Wednesday, May 23, 2012

Callings


Life is a funny thing. Grief even more ridiculous. You will be driving along, singing a song, feeling like today might be good for something and enjoying the sunshine and then a memory flashes across your brain; sabotaging your momentary happiness. The image of cop cars surrounding your son’s fathers home, confirming what you refuse to believe. The lifeless body of your first born child drills through the sun and crushes you all over again in an instant. Images and past conversations run through your head at the sound of someone’s voice. There are constant attacks of brutal images and feelings on your soul. It is often the times you least expect that to occur that it hits you the hardest. We (my family) are trying. We are trying to dig ourselves out of the hole we are in. We are immersing ourselves in life and trying to live.
However, it exhausts me. I am exhausted. It has been a whirlwind 5 months already this year, with task after task needing to be completed. Work is absolutely crazy. There is so much piled on my plate right now, I am positive it will break. And it becomes more and more apparent that I am not the same. I cannot handle the same things, nor do I want to. It doesn’t matter But, I seem to be unable to step off the ride, make things simpler. My job is nuts. I know, in the way of someone who has lived through trauma, I am not where I am supposed to be. When things like this happen to you, you realize what is important. And if you were unhappy with something before the tragedy, you certainly will not be happy with it afterwards. This is not what I am supposed to be doing.
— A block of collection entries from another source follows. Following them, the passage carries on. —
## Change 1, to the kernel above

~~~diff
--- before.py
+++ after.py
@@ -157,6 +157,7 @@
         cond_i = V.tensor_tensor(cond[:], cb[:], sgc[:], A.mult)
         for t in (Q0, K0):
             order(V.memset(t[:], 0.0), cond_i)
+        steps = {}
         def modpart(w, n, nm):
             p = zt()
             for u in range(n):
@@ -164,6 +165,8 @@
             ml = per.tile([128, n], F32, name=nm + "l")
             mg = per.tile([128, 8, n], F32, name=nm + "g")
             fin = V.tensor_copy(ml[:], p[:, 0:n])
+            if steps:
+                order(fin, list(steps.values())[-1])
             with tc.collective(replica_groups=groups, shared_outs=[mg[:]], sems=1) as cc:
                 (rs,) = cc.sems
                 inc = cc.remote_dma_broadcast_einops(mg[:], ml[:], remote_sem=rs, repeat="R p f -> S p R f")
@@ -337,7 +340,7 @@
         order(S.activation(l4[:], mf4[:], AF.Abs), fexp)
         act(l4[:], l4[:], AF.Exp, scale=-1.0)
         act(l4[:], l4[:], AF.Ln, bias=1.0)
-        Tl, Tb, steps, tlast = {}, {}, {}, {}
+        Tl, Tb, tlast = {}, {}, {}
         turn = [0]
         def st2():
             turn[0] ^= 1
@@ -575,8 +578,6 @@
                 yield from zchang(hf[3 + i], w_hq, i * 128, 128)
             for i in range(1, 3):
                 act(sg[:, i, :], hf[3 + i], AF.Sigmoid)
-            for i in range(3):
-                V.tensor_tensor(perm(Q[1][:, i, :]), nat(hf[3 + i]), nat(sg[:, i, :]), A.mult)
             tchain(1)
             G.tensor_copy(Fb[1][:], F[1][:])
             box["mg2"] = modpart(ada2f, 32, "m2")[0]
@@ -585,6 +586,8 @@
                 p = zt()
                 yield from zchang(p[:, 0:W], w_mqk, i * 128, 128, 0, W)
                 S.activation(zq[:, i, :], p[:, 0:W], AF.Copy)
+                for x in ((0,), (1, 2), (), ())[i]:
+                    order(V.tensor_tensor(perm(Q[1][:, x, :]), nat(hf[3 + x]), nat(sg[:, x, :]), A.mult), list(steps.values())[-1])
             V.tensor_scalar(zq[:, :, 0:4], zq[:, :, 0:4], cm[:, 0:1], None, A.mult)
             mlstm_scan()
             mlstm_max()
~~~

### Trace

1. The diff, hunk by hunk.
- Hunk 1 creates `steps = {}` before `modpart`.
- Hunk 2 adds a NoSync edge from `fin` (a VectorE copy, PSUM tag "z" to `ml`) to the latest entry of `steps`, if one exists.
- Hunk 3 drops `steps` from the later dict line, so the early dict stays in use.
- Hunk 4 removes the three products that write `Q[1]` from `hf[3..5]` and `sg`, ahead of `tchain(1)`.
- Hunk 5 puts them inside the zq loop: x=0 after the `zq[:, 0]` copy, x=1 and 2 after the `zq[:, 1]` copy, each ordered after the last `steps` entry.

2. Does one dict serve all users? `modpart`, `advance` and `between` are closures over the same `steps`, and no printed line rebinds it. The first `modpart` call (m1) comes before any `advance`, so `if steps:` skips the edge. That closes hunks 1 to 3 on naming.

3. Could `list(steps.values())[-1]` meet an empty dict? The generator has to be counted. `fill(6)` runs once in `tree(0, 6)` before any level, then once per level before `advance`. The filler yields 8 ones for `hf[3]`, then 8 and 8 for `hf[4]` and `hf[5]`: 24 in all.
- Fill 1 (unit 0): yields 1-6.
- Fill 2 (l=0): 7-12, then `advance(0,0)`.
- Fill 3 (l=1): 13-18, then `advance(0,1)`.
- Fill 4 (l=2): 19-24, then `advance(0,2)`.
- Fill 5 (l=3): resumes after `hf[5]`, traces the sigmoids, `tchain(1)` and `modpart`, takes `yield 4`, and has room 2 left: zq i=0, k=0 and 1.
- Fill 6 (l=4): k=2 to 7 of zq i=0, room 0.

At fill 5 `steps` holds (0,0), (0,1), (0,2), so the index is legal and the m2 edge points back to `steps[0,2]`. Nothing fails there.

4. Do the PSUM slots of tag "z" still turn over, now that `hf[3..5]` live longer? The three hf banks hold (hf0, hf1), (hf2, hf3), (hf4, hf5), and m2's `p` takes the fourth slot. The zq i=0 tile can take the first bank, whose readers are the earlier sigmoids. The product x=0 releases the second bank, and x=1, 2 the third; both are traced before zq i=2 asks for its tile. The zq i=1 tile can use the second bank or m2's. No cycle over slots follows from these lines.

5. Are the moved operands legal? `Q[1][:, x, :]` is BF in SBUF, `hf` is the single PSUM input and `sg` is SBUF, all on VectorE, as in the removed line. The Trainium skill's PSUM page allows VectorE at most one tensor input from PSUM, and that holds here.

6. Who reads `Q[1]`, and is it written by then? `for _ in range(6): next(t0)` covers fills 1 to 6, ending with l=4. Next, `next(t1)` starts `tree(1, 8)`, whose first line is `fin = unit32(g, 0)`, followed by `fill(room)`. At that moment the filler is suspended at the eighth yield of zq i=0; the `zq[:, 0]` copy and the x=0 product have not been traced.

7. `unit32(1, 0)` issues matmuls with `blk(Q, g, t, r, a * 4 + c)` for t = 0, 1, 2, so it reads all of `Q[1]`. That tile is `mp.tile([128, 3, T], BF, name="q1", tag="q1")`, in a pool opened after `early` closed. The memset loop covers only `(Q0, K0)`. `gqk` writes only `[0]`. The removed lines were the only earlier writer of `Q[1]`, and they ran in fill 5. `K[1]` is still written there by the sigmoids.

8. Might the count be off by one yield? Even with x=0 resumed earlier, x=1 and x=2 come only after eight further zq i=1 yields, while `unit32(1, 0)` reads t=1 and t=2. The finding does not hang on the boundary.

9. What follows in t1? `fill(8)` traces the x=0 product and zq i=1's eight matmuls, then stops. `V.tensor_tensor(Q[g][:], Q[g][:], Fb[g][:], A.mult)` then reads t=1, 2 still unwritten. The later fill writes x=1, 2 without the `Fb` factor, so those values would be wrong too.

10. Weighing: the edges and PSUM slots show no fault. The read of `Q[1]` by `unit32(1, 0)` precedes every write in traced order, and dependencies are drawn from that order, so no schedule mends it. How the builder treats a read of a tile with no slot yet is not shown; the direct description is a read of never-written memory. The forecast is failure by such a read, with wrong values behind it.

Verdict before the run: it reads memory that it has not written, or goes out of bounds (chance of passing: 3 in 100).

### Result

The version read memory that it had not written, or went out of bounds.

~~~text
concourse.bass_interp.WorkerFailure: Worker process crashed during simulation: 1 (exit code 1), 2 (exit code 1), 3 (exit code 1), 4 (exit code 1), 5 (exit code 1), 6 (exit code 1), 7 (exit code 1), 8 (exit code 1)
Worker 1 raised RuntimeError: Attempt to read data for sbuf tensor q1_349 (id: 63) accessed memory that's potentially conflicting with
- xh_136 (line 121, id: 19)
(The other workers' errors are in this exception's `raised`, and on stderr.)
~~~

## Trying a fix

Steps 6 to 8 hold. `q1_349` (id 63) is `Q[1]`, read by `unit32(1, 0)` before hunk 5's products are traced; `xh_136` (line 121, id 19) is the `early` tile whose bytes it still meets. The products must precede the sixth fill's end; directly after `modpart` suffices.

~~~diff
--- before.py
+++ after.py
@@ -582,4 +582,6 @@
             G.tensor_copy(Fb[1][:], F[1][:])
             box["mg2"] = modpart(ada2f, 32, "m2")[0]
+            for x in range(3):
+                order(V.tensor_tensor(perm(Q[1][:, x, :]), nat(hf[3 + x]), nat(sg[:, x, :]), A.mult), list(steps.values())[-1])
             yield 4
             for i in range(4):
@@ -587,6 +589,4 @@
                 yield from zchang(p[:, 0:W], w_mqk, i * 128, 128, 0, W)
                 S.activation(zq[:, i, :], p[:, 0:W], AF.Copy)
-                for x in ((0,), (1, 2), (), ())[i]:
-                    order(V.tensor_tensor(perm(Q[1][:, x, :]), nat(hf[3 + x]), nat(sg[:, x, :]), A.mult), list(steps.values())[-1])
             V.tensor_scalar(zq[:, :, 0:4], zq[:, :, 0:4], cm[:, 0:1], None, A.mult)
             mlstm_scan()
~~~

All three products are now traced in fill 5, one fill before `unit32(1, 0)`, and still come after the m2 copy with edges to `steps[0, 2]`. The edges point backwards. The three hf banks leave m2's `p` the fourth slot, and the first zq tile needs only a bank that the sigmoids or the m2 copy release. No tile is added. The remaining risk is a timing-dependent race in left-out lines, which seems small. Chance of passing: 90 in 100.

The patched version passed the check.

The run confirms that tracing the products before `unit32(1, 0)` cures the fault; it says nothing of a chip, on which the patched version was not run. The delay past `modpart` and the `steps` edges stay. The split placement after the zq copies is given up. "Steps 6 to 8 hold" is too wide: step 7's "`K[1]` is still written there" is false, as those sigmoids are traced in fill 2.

The question that I cannot answer is what is it that I am supposed to be doing? I feel this pull towards something, and the push from the other side. But I cannot identify where I am supposed to go so that I may work towards it. For the first time in my personal life I do not feel like running away, I know I am where I am supposed to be and with who I am supposed to be with. I do not long for something greater, because there is nothing greater than what I have. But my professional life is something different. So I sit and think for hours if I could be anything, what would it be? And I cannot answer it. Something creative and something I have a passion for is all I can come up with. And all of the things I think of sound not so bad, but it is not “it.” What would you do if you could do anything?